此論文提出多種氟鈍化(passivatation)技術以製作高效能且高可靠度的複晶矽薄膜電晶體(poly-Si TFTs)。此外，我們亦研究在電壓應力(electrical stress)測試下，複晶矽薄膜電晶體之開啟電流(On-current)及關閉電流(Off-current)的不穩定性。最後，我們利用高解析度的掃描式電容顯微鏡(scanning capacitance microscopy, SCM)系統開發出一種探測氧化層崩潰(oxide breakdown)點的技術。 首先，我們提出與現有製程具高度匹配性的四氟化碳電漿處理(CF4 plasma treatment)技術，用以製作高效能的固態結晶(solid-phase-crystallized)之複晶矽薄膜電晶體。利用此技術，氟原子可以有效地被導入複晶矽薄膜中以消除薄膜中的載子補獲態(trap states)，進而有效地提升元件特性。經由四氟化碳電漿處理的複晶矽薄膜電晶體具有好的臨限擺幅(subthreshold swing)、低的臨界電壓(threshold voltage)及高的元件開關電流比(On/Off current ratio)；其載子電致遷移率(field-effect mobility)也提升了22.8 %。此外，四氟化碳電漿處理也提升元件的抗熱載子(hot-carrier)破壞的能力。之後，我們在將此技術搭配準分子雷射退火(exciner laser annealing)，應用於製作高性能的雷射處理之複晶矽薄膜電晶體 (ELA poly-Si TFTs)。實驗結果證明氟電漿處理能有效地鈍化複晶矽中及氧化層與複晶矽界面上的缺陷。因此，元件的特性可獲得大幅的提升。最重要的是因為矽-氟的高強度鍵結能，經過熱載子應力(hot carrier stress)測試後，發現摻入氟原子的複晶矽薄膜電晶體具有較好的可靠度。
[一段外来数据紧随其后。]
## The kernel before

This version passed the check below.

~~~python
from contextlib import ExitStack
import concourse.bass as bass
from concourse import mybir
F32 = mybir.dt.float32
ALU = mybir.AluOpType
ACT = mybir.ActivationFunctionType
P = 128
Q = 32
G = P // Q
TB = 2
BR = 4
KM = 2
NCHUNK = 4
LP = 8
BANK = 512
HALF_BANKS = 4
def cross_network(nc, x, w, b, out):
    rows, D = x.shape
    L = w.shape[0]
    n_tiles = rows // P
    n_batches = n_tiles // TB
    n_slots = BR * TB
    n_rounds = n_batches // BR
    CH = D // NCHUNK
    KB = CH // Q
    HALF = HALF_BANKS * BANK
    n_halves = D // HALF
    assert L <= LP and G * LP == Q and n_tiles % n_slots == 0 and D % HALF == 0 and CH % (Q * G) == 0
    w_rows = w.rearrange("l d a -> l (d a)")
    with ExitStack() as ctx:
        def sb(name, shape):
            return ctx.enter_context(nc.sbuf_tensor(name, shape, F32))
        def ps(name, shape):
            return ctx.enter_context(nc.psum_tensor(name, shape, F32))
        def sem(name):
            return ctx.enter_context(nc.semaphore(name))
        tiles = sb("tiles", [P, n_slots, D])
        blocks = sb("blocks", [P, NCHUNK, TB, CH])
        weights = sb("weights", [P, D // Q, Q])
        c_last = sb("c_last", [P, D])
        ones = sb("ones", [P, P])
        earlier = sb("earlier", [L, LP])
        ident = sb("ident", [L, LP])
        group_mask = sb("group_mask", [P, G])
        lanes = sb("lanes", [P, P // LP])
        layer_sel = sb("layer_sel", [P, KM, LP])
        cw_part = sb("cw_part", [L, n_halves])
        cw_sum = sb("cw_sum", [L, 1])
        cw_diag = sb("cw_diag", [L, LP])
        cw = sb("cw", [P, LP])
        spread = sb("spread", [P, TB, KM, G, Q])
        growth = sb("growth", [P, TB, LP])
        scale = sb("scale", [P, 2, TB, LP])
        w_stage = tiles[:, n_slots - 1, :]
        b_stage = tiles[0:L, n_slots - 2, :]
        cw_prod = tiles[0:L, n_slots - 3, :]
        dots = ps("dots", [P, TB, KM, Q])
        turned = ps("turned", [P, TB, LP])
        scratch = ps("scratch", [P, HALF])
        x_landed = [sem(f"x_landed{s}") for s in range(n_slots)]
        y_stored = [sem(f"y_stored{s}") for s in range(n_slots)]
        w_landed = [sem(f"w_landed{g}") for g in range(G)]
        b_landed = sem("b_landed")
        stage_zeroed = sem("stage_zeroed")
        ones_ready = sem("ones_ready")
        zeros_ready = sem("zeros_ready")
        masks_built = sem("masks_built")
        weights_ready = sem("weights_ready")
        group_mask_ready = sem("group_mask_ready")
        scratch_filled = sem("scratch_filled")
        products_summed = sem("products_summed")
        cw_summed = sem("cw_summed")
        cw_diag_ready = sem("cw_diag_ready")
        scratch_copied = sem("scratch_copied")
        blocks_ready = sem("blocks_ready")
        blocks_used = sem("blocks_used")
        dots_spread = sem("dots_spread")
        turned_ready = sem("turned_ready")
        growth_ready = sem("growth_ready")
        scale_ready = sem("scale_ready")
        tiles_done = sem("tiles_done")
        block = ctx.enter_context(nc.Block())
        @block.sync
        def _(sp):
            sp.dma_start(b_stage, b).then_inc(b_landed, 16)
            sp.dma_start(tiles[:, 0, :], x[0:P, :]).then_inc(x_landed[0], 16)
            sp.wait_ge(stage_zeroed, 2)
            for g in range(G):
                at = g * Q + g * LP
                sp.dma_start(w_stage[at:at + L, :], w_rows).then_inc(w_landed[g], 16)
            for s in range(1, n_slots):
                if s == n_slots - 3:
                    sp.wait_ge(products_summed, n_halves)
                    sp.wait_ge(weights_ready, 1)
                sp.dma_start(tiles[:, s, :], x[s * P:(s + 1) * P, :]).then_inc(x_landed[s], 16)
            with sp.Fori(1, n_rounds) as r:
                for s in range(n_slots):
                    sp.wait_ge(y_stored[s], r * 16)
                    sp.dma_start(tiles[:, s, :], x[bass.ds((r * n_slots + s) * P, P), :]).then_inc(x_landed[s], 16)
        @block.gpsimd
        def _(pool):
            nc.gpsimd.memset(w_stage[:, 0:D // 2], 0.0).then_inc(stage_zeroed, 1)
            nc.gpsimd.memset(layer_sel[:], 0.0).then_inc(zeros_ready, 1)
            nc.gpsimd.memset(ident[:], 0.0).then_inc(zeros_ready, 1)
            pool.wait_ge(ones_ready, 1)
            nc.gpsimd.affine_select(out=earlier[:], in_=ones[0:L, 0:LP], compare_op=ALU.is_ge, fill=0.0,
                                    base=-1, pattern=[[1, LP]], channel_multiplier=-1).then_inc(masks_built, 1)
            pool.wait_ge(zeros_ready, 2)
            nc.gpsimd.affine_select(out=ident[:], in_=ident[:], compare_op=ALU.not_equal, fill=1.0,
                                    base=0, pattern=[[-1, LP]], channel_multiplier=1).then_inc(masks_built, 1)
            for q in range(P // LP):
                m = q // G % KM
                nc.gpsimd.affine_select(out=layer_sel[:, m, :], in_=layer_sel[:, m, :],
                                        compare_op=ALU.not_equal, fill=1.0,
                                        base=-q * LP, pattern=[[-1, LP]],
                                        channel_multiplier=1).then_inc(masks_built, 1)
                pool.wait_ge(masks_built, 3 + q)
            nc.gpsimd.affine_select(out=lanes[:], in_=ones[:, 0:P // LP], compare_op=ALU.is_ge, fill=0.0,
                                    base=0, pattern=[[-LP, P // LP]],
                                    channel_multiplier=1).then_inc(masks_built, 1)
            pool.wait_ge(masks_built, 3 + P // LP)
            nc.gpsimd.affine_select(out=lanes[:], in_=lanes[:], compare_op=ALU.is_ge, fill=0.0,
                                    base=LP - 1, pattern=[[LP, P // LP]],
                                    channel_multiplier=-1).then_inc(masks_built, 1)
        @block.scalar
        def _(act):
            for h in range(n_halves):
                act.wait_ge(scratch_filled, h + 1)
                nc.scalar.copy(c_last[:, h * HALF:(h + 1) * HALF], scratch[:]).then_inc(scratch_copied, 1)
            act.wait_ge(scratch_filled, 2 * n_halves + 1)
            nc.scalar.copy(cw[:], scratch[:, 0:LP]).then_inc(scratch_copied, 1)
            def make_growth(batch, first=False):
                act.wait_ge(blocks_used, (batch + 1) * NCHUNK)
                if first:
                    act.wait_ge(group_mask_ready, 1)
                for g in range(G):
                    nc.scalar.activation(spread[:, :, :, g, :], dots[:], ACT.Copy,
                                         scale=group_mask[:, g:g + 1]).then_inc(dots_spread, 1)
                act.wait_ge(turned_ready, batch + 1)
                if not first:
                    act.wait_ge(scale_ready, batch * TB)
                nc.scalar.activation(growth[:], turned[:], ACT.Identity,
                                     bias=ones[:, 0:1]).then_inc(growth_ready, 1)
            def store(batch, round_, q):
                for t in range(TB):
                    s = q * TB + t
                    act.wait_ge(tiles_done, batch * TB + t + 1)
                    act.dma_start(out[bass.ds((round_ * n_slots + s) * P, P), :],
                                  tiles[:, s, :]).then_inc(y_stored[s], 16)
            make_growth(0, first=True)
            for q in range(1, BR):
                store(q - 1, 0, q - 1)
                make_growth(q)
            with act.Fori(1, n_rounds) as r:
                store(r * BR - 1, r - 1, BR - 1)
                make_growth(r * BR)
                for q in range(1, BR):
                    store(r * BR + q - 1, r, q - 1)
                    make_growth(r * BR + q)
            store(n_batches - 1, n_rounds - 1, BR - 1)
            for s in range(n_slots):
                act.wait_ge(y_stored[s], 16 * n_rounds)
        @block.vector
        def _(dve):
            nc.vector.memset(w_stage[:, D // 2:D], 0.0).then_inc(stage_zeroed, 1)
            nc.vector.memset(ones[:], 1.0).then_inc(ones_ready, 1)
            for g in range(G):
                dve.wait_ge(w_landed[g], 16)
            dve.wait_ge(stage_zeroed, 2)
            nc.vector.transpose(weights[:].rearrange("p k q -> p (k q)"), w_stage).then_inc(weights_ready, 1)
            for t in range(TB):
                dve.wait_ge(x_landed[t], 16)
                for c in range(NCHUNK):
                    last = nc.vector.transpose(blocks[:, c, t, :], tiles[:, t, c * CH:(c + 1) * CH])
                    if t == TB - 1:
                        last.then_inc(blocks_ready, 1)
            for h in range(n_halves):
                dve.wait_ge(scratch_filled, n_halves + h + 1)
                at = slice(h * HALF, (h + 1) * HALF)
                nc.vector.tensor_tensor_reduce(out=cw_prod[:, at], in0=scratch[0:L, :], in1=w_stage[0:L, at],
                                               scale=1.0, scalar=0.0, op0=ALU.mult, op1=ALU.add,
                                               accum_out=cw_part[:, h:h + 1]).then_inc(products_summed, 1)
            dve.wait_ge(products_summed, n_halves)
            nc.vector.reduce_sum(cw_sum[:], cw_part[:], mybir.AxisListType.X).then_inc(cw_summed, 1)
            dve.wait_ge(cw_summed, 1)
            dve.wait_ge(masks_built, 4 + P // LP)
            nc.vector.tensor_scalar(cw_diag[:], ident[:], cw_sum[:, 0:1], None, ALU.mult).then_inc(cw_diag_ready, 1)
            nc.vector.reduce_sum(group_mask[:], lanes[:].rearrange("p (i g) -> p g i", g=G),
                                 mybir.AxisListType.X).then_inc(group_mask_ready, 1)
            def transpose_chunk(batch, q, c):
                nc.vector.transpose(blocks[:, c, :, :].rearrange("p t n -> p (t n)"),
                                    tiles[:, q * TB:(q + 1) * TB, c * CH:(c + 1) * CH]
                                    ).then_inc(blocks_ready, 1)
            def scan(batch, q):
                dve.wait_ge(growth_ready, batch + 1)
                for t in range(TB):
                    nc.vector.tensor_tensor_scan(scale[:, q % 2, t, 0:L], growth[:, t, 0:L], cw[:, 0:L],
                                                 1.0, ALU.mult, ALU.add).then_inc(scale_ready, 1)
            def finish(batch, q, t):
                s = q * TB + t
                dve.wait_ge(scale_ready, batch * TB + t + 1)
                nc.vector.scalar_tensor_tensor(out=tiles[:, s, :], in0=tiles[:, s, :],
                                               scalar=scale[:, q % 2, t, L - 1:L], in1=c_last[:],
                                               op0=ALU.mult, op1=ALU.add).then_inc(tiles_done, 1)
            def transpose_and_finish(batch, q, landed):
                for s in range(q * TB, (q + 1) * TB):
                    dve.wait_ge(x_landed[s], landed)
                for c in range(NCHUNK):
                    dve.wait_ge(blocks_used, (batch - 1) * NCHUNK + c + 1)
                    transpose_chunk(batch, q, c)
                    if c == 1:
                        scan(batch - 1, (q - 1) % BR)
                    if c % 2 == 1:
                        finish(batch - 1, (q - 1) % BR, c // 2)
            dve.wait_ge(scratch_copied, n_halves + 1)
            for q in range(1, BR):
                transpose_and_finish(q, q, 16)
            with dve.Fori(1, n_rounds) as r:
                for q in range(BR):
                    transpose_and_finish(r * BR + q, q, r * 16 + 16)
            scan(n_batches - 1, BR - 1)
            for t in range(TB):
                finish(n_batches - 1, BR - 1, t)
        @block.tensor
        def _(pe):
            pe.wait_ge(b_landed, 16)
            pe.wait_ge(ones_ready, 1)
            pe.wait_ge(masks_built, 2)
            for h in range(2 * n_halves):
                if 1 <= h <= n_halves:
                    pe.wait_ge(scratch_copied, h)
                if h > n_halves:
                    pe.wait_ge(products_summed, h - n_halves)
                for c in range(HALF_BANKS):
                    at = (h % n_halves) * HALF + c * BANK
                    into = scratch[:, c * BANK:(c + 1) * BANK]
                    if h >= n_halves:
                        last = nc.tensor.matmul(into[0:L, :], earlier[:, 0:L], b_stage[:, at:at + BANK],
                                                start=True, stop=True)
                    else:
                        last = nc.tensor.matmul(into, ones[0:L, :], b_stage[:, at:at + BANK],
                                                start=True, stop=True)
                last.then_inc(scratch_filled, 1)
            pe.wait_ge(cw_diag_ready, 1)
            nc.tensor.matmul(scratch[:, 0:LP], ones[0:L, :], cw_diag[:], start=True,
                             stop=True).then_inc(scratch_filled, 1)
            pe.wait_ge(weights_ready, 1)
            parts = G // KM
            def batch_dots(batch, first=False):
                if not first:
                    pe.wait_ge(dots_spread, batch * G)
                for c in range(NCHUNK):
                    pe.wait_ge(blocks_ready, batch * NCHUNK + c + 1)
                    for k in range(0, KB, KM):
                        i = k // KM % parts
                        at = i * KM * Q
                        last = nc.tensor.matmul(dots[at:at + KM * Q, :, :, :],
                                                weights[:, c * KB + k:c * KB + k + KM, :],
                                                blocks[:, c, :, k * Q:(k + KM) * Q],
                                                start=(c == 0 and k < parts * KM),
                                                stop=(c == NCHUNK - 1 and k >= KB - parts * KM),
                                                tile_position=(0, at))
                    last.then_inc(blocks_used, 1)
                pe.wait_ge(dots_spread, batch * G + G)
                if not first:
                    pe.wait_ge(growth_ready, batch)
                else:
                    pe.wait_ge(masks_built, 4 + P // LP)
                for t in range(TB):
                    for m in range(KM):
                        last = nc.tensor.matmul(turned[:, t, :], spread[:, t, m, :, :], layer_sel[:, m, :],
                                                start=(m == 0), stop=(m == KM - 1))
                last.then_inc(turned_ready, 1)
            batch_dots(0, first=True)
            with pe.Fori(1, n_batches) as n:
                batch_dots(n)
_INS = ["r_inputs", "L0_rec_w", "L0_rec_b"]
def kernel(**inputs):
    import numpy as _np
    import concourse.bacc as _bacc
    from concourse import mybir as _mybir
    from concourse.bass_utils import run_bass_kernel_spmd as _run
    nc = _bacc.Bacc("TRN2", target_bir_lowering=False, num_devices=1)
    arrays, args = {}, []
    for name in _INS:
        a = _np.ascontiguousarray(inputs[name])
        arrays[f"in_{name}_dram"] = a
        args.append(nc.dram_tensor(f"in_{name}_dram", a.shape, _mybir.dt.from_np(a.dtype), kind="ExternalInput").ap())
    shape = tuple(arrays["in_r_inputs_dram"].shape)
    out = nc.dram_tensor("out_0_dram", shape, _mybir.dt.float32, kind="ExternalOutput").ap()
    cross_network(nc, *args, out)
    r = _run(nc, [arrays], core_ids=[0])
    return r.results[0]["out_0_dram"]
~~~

另外，我們亦提出一種利用氟矽玻璃(fluorinated silicate oxide, FSG)當緩衝層的複晶矽薄膜電晶體製程。利用此方法亦可有效的鈍化複晶矽缺陷，進而大幅改善元件特性、均勻性及可靠度。其中，氟在氟矽玻璃中最佳的含量大約介於 2% 到 4% 間。 接著，本論文探討複晶矽薄膜電晶體在不同電壓應力測試下的開啟電流(On-current)及關閉電流(Off-current)的不穩定性。利用施加不同的閘極及汲極電壓來研究應力測試下所產生的元件劣化情形。經由結果我們歸納出，氧化層的捕獲電荷(trap charges)及複晶矽通道中的載子補獲態(trap states)之數量與空間分佈是造成開啟電流(On-current)及關閉電流(Off-current)的變化的最主要因素。我們利用此技術完成一個完整的模型以解釋複晶矽薄膜電晶體的開啟電流及關閉電流之不穩定性的原因。 在論文的最後，我們開發出一種利用掃描式電容顯微鏡(scanning capacitance microscopy, SCM)搭配原子力顯微鏡(atomic force microscopy, AFM)的探針掃描技術以研究氧化層的崩潰(oxide breakdown)現象。此技術可以清楚地掃描出氧化層崩潰點(breakdown spots) 的局部分佈。這些崩潰點因為具高度導通性(conductivity)因而顯示出非常低的微分電容值(dC/dV)訊號。由結果顯示出，氧化層的崩潰點的直徑大概為 6奈米(nm)到13.5奈米之間。此外，根據原子力顯微鏡的結果，我們亦發現氧化層的崩潰現象並不會造成其表面平坦度的改變。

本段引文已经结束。